Sunday, February 26, 2012

Outlet

Friendship is an endeavor made frightening by failure.
Worse is failure unseen, unanticipated, unpronounced until it is deep.
I thought I was welcomed, embraced despite my green shyness.
I thought the net of conversation billowing around my ears like a quilt
was honey sweet toasted intellect and acceptance of all creative thought and soul,
I thought it was a miracle I stumbled into.
and a miracle they let me stay.
Rubbing my shoulder, sparking my laughter, sharing my secrets.
They let me adore them.
And I felt caught up and freed and Live In Color.
like my eyes were wide and the world was crisp
and breathing was easier because I was halfway flying at night with these souls.
And their beauty was delicious, and all beauty was delicious.
I thought if I grew and learned to soar in these wings they'd fashioned for me out of wooden words, so flawed, but my own inspirations, I'd never touch back down.
But enchanted nights fell asleep to groggy mornings and summer brought a haze of magic and melancholy and it was spotty trying to keep my feathered friends close. I could feel their drift like the pull of my own unrighteously dubbed scepter.
I didn't belong in lead.

But it didn't matter too much, my life was pulsating on something bigger than words, and before I could catch a breath I was running in love with my very own miracle.
I fit there in ways I couldn't have dreamed.
Like running into the ocean and discovering I wasn't just a mermaid meant to lace these waters, I was a particle of the mist, the breeze, the foam, the crash, the calm, the depth. Forever embalmed in a divinely perfect place.
I was in an "us" so deeply the comfort made me cry and ache at the thought of anything less close.
and one person meant the world.
one soul adored me.
oh heavens sweetness everlasting.
I could taste it, hold it, feel its shimmer in my spirit's skin and quiver through my veins.
My life was perfectly next to him, with him.
And I itched with anticipation
for endless days exactly this way.

I kept eyes on my fluttering friends.
Through a few seasons they darted here and there but never to my path.
Never even across it.
I wondered,
Had I been forgotten?
So quickly? So quietly?
Had I been sent off to a neverland in their fantastic minds where friends were not recalled or desired or needed?

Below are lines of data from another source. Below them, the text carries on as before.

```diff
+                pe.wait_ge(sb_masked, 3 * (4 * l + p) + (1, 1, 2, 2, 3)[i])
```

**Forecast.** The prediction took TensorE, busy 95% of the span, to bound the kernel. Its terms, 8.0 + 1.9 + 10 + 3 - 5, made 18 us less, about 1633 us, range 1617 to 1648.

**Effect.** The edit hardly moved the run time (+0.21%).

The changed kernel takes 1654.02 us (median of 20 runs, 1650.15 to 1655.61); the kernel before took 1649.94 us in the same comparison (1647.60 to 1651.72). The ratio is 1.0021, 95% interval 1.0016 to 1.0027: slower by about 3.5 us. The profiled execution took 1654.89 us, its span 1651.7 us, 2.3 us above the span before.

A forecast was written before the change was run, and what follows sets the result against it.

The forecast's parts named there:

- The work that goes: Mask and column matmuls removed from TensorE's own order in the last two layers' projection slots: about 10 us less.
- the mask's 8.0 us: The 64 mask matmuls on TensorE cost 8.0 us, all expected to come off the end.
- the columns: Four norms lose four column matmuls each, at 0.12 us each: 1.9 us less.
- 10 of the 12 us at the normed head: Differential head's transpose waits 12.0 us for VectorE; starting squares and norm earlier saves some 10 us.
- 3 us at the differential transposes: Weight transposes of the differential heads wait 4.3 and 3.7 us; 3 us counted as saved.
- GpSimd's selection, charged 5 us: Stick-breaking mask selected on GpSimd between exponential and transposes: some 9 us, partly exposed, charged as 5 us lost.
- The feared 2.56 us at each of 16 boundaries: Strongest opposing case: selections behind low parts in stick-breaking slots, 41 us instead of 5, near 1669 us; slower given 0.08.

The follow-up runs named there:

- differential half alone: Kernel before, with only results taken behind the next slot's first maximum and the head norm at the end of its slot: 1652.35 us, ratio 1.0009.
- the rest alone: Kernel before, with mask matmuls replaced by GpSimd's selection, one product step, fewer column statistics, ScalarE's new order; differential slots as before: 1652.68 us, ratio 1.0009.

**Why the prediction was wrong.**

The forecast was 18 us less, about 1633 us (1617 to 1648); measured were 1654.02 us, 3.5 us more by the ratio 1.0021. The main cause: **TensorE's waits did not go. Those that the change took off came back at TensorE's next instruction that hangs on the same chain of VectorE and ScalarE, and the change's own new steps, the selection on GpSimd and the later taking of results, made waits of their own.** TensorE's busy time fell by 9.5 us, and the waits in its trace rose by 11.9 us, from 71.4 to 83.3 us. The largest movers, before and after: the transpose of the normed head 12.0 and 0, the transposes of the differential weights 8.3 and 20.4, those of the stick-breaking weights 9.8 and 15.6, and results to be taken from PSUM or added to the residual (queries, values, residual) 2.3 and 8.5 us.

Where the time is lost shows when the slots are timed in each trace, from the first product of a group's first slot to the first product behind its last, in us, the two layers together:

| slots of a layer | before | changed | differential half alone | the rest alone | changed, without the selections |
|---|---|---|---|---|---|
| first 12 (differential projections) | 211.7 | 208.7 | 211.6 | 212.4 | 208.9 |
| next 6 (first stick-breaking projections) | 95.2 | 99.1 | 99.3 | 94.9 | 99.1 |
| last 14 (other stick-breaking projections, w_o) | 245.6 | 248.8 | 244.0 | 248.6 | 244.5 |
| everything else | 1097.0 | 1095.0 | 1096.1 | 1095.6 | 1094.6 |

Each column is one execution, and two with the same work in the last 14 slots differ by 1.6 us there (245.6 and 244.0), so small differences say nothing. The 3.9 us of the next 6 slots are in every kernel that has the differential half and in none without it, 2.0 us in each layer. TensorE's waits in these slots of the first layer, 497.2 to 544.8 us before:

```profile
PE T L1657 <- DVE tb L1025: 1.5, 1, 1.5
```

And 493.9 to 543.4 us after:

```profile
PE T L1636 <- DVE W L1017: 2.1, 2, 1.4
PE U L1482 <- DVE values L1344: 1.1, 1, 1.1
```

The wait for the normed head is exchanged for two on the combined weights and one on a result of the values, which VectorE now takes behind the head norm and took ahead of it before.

Finally, I received a letter.
But while it held sharp recognition, it was not filled with words of relief.
I had not been forgotten by one.
Certainly when you ruin someone's life, they don't forget you.
Things of importance had "been afoot", as they say,
and unbeknownst to my green, green shyness, I had stepped into that miraculous net held by so many magical beings, and stood where fraying edges were daring to snap.
She hated me for standing there.
For not moving. For rubbing shoulders, and laughing, and flexing my wings and thinking I belonged.
With every word she unearthed the memories I would pace over and over for years to come.
Trying to find the million sparkling glints that could issue such discrepancies between her divining and mine.
Trying to scrub her hatred from my blood, devastated at its existence, broken by my part in her sorrow. Hating myself for those glints I'd never caught while it had mattered.

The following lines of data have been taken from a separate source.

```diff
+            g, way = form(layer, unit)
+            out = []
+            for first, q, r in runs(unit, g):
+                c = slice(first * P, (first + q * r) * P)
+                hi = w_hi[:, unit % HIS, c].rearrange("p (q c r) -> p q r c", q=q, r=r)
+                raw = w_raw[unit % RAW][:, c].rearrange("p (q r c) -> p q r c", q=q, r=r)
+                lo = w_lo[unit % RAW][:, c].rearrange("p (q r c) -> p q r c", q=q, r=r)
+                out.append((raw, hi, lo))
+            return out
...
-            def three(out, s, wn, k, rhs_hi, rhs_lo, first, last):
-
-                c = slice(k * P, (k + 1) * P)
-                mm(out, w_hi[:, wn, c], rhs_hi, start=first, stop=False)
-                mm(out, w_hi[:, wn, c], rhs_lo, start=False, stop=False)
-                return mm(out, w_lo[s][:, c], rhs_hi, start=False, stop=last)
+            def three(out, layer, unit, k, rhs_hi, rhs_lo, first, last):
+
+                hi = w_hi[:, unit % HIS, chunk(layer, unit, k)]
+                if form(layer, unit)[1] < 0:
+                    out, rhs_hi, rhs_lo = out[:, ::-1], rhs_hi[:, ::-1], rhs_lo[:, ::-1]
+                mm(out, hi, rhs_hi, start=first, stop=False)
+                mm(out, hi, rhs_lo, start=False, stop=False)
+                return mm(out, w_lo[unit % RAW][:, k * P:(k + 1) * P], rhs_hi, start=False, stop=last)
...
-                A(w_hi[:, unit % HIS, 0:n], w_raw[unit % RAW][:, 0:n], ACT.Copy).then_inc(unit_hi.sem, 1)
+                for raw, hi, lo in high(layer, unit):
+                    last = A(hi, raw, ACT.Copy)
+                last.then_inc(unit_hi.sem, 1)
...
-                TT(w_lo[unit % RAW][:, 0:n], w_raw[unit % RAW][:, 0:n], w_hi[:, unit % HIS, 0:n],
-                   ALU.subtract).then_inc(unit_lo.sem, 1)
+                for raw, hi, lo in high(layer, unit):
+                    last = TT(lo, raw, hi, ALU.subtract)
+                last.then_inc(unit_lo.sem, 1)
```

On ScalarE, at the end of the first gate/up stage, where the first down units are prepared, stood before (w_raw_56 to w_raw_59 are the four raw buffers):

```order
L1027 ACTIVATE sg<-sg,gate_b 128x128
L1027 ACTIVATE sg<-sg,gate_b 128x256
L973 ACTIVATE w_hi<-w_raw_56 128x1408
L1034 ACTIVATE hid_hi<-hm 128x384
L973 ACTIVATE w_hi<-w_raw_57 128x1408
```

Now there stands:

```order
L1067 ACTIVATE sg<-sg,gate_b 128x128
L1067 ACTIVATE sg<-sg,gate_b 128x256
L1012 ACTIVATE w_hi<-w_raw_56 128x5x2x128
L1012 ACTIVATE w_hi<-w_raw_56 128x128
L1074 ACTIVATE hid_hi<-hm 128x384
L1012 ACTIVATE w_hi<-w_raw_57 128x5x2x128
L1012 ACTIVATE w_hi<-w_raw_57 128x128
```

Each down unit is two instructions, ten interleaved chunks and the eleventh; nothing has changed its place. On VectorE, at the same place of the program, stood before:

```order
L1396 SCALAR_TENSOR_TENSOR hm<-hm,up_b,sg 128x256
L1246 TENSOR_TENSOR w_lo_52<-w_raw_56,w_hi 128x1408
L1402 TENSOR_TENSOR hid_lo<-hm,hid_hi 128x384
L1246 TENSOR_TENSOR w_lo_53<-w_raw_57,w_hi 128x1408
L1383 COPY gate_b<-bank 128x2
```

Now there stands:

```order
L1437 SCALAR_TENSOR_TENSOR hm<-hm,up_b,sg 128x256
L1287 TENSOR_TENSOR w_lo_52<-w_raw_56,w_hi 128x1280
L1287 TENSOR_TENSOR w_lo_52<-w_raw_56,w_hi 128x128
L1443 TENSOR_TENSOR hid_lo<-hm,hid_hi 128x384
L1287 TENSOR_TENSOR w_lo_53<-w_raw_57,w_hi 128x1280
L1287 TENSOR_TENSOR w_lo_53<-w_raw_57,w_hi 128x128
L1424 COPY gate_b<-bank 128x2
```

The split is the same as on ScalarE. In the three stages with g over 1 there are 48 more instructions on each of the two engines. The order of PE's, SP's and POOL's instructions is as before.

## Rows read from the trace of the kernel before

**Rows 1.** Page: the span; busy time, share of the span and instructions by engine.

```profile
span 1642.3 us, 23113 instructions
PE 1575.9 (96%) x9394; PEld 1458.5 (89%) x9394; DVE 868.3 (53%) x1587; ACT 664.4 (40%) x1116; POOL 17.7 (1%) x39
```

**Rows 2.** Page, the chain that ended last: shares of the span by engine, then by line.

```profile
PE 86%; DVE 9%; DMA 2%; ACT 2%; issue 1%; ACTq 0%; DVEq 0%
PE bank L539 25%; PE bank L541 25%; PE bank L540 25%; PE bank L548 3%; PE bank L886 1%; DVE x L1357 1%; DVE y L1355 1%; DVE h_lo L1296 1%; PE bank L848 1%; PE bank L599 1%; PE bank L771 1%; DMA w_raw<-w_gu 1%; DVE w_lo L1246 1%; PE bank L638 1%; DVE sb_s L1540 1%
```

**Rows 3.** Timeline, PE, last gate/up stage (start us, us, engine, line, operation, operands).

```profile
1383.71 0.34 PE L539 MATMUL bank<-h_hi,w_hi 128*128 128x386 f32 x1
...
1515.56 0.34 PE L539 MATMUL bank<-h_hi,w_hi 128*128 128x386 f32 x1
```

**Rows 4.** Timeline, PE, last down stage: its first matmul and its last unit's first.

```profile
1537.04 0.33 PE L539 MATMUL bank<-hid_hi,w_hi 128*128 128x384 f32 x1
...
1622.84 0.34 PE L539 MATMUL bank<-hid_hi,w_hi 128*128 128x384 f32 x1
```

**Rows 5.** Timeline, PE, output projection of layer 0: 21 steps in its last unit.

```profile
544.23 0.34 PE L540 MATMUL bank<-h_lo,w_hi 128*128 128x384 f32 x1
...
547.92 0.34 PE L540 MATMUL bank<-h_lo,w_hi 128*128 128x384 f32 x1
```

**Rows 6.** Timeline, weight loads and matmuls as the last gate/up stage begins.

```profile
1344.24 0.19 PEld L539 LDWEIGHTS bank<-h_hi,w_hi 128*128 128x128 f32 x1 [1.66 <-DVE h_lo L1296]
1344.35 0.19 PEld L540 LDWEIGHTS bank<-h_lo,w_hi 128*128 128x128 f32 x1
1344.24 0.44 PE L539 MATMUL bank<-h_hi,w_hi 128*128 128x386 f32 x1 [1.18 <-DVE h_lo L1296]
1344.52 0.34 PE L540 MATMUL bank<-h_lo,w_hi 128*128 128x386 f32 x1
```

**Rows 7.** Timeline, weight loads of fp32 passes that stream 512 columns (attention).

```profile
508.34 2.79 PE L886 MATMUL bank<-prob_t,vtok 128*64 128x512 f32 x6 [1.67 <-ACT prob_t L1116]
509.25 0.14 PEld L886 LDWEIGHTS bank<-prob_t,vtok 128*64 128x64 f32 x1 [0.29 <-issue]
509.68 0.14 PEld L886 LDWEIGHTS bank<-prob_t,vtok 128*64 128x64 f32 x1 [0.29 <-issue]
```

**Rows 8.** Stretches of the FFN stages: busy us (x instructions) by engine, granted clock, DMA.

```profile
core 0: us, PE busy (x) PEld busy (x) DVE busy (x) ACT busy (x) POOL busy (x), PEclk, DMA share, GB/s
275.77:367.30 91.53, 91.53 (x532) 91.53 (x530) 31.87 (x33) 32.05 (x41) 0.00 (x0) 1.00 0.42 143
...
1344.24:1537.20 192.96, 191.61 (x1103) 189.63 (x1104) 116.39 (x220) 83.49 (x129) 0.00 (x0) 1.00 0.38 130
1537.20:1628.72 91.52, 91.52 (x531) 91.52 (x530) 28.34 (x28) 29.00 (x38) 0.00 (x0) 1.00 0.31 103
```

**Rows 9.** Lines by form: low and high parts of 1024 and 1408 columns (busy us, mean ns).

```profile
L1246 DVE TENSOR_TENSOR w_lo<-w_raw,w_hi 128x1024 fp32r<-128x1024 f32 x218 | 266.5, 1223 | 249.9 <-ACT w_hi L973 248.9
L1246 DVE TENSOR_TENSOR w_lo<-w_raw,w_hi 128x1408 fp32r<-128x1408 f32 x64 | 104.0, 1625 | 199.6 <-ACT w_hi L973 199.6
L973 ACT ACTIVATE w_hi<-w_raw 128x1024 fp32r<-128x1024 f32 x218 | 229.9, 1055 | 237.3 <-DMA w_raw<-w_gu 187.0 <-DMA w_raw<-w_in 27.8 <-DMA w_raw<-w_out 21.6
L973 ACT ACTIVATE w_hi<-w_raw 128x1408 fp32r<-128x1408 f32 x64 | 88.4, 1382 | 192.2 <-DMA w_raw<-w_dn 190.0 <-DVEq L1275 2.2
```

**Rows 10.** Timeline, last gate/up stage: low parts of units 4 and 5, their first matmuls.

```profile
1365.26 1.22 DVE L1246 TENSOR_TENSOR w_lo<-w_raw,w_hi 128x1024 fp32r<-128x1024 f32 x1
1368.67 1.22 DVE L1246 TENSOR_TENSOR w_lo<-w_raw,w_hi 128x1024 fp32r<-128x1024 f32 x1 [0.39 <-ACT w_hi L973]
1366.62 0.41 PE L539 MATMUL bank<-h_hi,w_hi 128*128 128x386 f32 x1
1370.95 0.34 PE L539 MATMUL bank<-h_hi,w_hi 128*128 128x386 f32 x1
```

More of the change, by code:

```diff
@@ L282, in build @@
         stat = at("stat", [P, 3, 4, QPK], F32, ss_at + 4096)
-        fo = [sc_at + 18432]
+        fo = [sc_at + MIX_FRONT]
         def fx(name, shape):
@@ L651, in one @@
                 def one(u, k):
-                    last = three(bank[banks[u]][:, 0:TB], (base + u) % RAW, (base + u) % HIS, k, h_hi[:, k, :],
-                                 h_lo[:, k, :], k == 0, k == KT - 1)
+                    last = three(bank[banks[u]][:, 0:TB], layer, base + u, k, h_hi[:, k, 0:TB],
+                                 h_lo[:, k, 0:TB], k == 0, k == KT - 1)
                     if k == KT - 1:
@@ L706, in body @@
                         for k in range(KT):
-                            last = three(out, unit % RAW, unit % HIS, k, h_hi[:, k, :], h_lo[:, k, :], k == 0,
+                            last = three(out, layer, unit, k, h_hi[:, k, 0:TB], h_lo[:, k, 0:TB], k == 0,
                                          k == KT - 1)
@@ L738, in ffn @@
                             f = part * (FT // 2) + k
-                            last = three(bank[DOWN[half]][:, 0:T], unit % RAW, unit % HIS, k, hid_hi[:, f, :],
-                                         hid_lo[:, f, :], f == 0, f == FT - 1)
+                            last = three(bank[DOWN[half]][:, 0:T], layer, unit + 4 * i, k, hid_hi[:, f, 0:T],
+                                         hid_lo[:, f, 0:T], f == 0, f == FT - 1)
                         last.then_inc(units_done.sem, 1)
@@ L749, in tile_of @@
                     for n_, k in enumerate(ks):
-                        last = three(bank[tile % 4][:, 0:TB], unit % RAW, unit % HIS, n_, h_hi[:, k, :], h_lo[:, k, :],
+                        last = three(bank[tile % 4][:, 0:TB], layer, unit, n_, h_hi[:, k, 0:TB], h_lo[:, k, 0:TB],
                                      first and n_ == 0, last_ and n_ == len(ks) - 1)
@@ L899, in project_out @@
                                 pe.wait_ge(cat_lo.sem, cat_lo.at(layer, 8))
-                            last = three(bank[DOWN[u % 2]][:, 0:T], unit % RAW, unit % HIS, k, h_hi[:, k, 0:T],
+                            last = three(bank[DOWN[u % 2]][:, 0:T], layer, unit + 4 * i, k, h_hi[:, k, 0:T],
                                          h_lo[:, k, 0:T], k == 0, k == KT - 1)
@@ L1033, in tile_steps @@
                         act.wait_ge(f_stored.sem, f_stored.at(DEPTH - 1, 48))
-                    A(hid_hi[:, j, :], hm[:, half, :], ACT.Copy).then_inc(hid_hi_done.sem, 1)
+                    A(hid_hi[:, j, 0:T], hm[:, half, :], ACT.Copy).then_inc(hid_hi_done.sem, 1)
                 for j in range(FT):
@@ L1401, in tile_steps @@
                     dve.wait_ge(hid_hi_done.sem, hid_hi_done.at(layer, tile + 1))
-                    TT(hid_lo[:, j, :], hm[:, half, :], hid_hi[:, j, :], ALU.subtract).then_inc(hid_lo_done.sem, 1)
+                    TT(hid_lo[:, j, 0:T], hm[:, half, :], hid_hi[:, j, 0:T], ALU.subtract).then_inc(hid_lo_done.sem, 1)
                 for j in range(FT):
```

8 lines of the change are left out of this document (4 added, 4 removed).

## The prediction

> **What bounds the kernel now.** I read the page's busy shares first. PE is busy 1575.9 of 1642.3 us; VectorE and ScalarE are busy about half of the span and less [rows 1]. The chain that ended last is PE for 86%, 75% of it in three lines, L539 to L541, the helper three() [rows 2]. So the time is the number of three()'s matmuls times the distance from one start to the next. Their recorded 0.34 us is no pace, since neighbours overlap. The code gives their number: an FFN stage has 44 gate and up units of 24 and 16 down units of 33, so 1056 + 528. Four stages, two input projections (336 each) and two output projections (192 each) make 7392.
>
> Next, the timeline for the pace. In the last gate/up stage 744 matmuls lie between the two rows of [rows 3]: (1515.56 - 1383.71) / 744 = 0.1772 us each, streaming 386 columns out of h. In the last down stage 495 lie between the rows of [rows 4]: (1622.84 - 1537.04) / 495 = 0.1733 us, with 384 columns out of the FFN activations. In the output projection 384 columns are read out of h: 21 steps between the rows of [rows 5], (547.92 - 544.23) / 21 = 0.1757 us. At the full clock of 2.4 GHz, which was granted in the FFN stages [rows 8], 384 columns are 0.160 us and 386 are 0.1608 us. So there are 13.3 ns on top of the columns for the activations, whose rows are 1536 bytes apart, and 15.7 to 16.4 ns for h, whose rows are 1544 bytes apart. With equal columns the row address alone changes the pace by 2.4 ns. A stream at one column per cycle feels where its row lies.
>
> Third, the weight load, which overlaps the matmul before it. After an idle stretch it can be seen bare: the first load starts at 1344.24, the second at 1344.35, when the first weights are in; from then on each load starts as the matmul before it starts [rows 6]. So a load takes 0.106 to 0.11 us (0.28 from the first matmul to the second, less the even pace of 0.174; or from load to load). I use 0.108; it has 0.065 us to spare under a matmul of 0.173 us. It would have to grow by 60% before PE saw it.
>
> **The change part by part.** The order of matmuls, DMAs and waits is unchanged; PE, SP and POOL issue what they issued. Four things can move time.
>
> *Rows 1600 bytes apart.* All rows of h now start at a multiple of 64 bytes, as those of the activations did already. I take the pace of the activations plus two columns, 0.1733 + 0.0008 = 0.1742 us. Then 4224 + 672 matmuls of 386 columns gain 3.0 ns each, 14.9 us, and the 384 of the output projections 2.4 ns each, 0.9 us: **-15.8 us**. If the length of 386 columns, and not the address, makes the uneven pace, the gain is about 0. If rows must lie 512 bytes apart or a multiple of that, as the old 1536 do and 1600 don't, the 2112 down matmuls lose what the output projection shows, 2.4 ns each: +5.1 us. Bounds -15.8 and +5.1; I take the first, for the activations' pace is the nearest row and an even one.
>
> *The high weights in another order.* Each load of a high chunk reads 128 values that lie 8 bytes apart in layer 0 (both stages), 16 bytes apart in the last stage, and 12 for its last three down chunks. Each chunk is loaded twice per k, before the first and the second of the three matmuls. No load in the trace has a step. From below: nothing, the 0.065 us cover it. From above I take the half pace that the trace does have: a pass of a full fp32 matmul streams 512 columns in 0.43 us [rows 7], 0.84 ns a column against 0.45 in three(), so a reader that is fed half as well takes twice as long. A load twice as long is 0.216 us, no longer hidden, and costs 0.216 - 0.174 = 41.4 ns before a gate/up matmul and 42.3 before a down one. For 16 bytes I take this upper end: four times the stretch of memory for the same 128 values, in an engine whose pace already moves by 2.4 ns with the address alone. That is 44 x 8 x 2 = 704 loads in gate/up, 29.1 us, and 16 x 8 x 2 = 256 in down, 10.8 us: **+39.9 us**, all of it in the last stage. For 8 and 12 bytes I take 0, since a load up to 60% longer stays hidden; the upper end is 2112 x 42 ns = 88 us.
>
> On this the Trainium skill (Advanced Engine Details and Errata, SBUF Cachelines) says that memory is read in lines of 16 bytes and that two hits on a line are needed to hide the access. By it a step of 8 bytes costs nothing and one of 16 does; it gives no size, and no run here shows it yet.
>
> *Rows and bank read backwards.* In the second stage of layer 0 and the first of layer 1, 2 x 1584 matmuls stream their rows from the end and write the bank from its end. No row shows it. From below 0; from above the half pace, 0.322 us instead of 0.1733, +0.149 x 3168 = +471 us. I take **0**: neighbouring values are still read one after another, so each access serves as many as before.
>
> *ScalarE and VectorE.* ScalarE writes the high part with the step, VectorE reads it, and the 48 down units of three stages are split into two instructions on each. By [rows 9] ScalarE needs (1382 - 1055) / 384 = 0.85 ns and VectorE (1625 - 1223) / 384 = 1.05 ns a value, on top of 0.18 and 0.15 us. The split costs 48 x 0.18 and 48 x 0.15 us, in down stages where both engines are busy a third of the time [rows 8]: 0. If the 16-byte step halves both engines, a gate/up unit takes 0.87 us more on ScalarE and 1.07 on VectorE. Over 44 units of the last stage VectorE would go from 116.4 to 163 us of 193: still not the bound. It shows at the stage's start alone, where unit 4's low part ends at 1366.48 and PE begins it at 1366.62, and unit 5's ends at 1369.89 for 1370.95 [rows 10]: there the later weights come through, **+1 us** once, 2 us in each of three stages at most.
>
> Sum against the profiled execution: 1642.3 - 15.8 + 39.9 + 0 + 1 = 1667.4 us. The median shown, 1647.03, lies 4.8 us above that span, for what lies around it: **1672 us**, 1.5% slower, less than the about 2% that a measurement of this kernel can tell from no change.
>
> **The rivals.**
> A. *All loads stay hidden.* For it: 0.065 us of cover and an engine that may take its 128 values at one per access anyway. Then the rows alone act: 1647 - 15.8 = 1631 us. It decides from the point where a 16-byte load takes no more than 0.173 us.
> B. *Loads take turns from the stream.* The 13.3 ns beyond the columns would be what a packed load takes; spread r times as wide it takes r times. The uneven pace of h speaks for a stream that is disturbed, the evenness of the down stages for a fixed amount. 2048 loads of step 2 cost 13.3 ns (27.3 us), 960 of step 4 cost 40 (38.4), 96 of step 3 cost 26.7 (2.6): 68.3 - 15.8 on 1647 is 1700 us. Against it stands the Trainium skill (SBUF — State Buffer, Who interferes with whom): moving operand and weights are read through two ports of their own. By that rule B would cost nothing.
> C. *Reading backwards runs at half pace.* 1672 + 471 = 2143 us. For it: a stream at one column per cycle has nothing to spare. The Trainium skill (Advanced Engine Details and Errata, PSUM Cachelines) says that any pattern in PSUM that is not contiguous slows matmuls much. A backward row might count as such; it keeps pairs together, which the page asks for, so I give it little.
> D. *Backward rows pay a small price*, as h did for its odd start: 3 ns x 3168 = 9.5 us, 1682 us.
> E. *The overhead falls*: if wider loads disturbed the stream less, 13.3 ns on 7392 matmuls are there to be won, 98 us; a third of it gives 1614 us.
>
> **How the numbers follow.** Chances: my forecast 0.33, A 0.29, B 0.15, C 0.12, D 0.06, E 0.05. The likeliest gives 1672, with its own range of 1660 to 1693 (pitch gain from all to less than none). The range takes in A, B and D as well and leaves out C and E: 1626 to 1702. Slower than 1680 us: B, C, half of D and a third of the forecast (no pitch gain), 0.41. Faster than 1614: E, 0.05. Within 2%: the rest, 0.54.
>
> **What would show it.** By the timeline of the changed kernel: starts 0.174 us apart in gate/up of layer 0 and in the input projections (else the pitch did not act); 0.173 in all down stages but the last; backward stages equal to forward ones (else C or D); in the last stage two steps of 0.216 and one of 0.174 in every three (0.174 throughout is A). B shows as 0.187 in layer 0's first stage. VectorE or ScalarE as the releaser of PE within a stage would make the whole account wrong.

I let all my birds fly away.
And maybe someday I'll know some were the friends I believed, maybe someday I'll blame myself for not being brave enough to seek them out and ask.
But in these days I am not brave.
Unsteady from love lost or never attained, I am pathetically far from many beautiful souls, and unwaveringly close in the ocean of "us", swirling as an intended particle of everything.
Feeling God's kiss of meaning on my forehead, I am hoping.
For the ship's nets passing old and yet to come, to want me up in flight with my ocean.